In 2009, Herzog became the only filmmaker in recent history to enter two films in competition in the same year at the prestigious Venice Film Festival. Herzog's The Bad Lieutenant: Port of Call New Orleans was entered into the festival's official competition schedule, and his My Son, My Son, What Have Ye Done? entered the competition as a "surprise film".[19] Herzog also provided the narration for the short film Plastic Bag directed by Ramin Bahrani which was the opening night film in the Corto Cortissimo section of the festival.[20]

Dissatisfied with the way film schools are run, Herzog founded his own Rogue Film School in 2009. The program is a 4-day seminar with Herzog, which occurs annually (the last of which was held in March, 2016 in Munich). Courses include "the art of lockpicking. Traveling on foot. The exhilaration of being shot at unsuccessfully. The athletic side of filmmaking. The creation of your own shooting permits. The neutralization of bureaucracy. Guerrilla tactics. Self reliance."[21] For the students, Herzog has said, "I prefer people who have worked as bouncers in a sex club, or have been wardens in the lunatic asylum. You must live life in its very elementary forms. The Mexicans have a very nice word for it: pura vida. It doesn’t mean just purity of life, but the raw, stark-naked quality of life. And that’s what makes young people more into a filmmaker than academia."[22]

Herzog was the president of the jury at the 60th Berlin International Film Festival in 2010.[23][24][25]

Herzog completed a documentary called Cave of Forgotten Dreams in 2010, which shows his journey into the Chauvet Cave in France. Although generally skeptical of 3-D film as a format,[26] Herzog premiered the film at the 2010 Toronto International Film Festival in 3-D and had its European premiere at the 2011 Berlinale. Also in 2010, Herzog co-directed with Dimitry Vasuykov Happy People: A Year in the Taiga, which portrays the life of fur trappers from the Siberian part of the Taiga, and had its premiere at the 2010 Telluride Film Festival.

Herzog has narrated many of his documentary films, and he lent his voice to an animated television program for the first time in 2010, appearing in The Boondocks in its third-season premiere episode It's a Black President, Huey Freeman. In the episode, he played a fictionalized version of himself filming a documentary about the series' cast of characters and their actions during the 2008 election of Barack Obama.
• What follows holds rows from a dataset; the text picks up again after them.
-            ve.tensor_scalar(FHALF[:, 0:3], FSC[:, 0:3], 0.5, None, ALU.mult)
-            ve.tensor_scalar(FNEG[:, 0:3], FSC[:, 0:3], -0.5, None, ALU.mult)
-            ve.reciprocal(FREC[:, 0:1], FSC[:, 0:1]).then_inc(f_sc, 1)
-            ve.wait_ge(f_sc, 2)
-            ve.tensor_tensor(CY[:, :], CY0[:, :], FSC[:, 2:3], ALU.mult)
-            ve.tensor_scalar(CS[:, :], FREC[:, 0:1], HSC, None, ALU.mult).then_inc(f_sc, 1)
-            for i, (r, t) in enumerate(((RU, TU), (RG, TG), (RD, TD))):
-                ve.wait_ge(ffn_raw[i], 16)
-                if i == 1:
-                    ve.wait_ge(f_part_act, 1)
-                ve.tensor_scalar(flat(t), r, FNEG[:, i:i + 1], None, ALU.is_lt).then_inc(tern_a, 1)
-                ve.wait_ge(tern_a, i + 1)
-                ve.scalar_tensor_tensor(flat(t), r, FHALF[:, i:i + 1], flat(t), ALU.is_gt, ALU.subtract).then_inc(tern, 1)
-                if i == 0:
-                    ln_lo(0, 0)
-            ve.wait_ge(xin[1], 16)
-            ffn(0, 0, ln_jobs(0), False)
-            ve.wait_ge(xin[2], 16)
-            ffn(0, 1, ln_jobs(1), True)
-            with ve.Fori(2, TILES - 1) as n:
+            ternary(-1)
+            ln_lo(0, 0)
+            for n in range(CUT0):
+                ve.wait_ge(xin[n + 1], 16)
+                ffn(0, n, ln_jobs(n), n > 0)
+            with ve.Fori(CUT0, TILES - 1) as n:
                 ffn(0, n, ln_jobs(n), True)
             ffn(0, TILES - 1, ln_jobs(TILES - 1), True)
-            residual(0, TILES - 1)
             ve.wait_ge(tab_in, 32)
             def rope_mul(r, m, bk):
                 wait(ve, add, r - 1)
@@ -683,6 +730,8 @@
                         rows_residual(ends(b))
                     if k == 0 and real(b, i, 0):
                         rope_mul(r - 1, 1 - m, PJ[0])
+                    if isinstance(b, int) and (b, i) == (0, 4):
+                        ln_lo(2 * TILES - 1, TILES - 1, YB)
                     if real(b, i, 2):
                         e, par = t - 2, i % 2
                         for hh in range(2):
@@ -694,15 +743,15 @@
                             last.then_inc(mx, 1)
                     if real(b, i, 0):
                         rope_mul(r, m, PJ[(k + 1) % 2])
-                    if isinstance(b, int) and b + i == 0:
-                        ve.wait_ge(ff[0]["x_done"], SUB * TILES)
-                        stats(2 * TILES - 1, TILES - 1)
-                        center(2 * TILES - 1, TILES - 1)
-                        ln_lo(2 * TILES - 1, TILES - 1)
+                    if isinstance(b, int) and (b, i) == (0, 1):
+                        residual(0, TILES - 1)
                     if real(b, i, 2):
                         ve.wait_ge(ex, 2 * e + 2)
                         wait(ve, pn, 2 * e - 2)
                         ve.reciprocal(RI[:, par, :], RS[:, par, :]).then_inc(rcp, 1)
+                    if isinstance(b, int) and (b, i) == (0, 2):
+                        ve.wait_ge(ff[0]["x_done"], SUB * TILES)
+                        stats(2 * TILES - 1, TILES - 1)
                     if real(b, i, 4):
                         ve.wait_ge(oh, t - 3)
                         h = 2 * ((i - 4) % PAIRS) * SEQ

Continuing with voice work, Herzog played Walter Hotenhoffer (formerly known as Augustus Gloop) in the Simpsons episode The Scorpion's Tale which aired in March 2011. The next year, he also appeared in the 8th-season episode of American Dad! called Ricky Spanish, and lent his voice to a recurring character during the 4th season of the Adult Swim animated series Metalocalypse. In 2015 he voiced a character for Adult Swim's Rick and Morty. He also appeared opposite Tom Cruise as the villain in the 2012 action film Jack Reacher.

Herzog gained attention in 2013 when he released a 35-minute Public Service Announcement-style documentary, From One Second to the Next, demonstrating the danger of texting while driving and financed by AT&T, Sprint, Verizon, and T-Mobile as part of their It Can Wait driver safety campaign. The film, which documents four stories in which texting and driving led to tragedy or death, initially received over 1.7 million YouTube views and was subsequently distributed to over 40,000 high schools.[27] In July 2013, Herzog contributed to an art installation entitled "Hearsay of the Soul", for the Whitney Biennial, which was later acquired as a permanent exhibit by the Getty Museum in Los Angeles. In late 2013 he also lent his voice to the English-language dub of Hayao Miyazaki's The Wind Rises.

In 2011, Herzog competed with Ridley Scott for making a film based around the life of explorer Gertrude Bell.[28] In 2012, it was confirmed that Herzog would start production on his long-in-development project in March 2013 in Morocco with Naomi Watts to play Gertrude Bell along with Robert Pattinson to play T. E. Lawrence and Jude Law to play Henry Cadogan.[29] The film was completed in 2014 with a different cast: Nicole Kidman as Gertrude Bell, James Franco as Henry Cadogan, Damian Lewis as Charles Doughty-Wylie, and Robert Pattinson as a 22-year-old archaeologist T. E. Lawrence. Queen of the Desert had its world premiere at the 2015 Berlin International Film Festival.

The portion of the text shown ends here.